Maltrattamenti a Modica, una ferita per il mondo della disabilità
Maltrattamenti a Modica: un caso che interroga il mondo della disabilità e la responsabilità delle istituzioni.

Il caso di Modica ha scosso il mondo della disabilità e ha messo in luce i rischi che possono emergere in strutture che dovrebbero garantire sicurezza e dignità. L’inchiesta per presunti maltrattamenti e esercizio abusivo della professione infermieristica ha portato a due arresti e 13 indagati complessivi in Anffas Modica. L’episodio ha suscitato reazioni forti, con commenti di delusione, amarezza e rabbia da parte di famiglie e operatori. La vicenda ha riportato al centro un tema irrisolto: come prevenire gli abusi nei servizi rivolti alle persone fragili e come rendere le organizzazioni capaci di intercettare i segnali di rischio.
Un sistema in crisi, ma non solo per i maltrattamenti
Il centro diurno di cui si parla nell’inchiesta non era un servizio accreditato, ma una sorta di “laboratorio” rivolto a 12 persone con disabilità, gestito da giovani in servizio civile, volontari e operatori. Una proposta nata per dare una risposta a un bisogno non soddisfatto dalle istituzioni. Non è una giustificazione, ma un pezzo del racconto. La questione non è solo la disabilità, ma un mondo progettato come se le persone con disabilità non esistessero. L’inchiesta di VITA magazine di giugno ha scardinato il principio dell’inclusione alla ricerca di una convivenza possibile.
Non può esservi alcuno spazio per maltrattamenti e violenze. La Giunta Nazionale di Anffas ha espresso «profondo sconcerto» per quanto accaduto, sottolineando che «non può esservi alcuno spazio per maltrattamenti e violenze e per chi se ne rende protagonista la tolleranza deve essere pari a zero». Il presidente nazionale, Roberto Speziale, ha confermato l’impegno dell’associazione a distanziarsi radicalmente dai comportamenti contestati.
La responsabilità di Anffas e il rischio di conflitti di interesse
La vicenda ha suscitato profonda preoccupazione nel mondo associativo. La Federazione Italiana per i Diritti delle Persone con Disabilità e Famiglie – Fish ha richiamato la necessità di rafforzare controlli, monitoraggio, formazione e strumenti di prevenzione nei servizi. Il presidente Vincenzo Falabella ha sottolineato che «prevenire gli abusi nei luoghi di cura, garantendo insieme i diritti degli ospiti e la dignità degli operatori» è un tema «non più rinviabile». La proposta di legge da lui elaborata al Cnel su videosorveglianza e trasparenza, tutelando contemporaneamente persone fragili e lavoratori, non ha trovato la convergenza dei sindacati.

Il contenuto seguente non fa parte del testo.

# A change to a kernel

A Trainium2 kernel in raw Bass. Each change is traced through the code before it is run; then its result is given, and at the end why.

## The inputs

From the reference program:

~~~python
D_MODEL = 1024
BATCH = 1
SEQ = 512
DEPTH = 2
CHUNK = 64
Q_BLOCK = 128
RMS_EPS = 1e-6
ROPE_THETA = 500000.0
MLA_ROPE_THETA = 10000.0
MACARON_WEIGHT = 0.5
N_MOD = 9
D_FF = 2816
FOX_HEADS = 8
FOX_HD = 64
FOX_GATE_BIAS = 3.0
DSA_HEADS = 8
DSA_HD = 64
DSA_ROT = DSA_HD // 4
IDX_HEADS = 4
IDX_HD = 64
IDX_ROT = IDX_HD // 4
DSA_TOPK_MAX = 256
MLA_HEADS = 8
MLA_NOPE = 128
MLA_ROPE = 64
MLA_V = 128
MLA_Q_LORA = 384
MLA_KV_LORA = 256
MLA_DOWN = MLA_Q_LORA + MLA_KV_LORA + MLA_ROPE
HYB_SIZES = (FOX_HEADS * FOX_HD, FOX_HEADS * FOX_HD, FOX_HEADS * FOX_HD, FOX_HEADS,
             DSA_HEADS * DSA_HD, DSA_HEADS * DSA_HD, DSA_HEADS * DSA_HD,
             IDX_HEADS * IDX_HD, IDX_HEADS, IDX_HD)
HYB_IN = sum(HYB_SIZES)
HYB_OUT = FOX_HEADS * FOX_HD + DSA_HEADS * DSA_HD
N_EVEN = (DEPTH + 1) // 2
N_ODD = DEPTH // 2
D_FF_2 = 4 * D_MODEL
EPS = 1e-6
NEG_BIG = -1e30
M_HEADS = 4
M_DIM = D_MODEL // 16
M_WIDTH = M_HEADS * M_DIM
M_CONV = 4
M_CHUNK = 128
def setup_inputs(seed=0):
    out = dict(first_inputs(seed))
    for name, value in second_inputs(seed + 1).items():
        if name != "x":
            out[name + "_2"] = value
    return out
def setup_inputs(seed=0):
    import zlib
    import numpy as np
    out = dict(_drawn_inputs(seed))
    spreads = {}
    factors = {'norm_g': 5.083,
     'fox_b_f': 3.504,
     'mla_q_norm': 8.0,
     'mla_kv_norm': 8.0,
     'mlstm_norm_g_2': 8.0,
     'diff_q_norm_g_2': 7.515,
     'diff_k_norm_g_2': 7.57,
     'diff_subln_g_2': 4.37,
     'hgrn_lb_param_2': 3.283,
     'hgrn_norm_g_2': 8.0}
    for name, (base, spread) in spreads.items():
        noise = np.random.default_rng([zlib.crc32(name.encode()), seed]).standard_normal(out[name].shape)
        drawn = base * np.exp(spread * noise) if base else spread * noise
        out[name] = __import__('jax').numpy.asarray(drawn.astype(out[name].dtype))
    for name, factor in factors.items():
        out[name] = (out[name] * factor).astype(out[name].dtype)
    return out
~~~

Alcune voci critiche sottolineano che quando un’associazione nata per dare voce alle persone con disabilità e alle loro famiglie diventa anche soggetto gestore di strutture e servizi, il rischio che emerga una possibile tensione tra le due funzioni si fa molto concreto. Anffas, con 165 associazioni locali e 63 enti aderenti, è una realtà di famiglie che ha più di sessant’anni di storia, che è stata sempre impegnata sui diritti e che ha contribuito a cambiare la cultura sulla disabilità in Italia.
Se c’è chi ha sbagliato, pagherà come è giusto che sia. La Giunta Nazionale di Anffas ha già avviato le procedure per far decadere da ogni incarico associativo e da qualsiasi rapporto con Anffas le persone coinvolte nell’indagine. L’associazione ha espresso un forte impegno a distanziarsi radicalmente dai comportamenti contestati, ma non ha intenzione di sospendere i servizi. L’appello è chiaro: riorganizzare Anffas Modica, non chiuderla! Resta la richiesta di verità. Se le accuse saranno confermate, si tratterà di un tradimento della fiducia delle persone con disabilità, delle loro famiglie e della comunità Anffas. Ma resta anche una domanda che riguarda tutto il Terzo settore: come rafforzare i sistemi organizzativi per prevenire i rischi, come gestire i sintomi di frustrazione e malessere dei lavoratori, e come evitare che i costi del “salvare i servizi a tutti i costi” ricadano proprio sulle persone che quei servizi dovrebbero proteggere.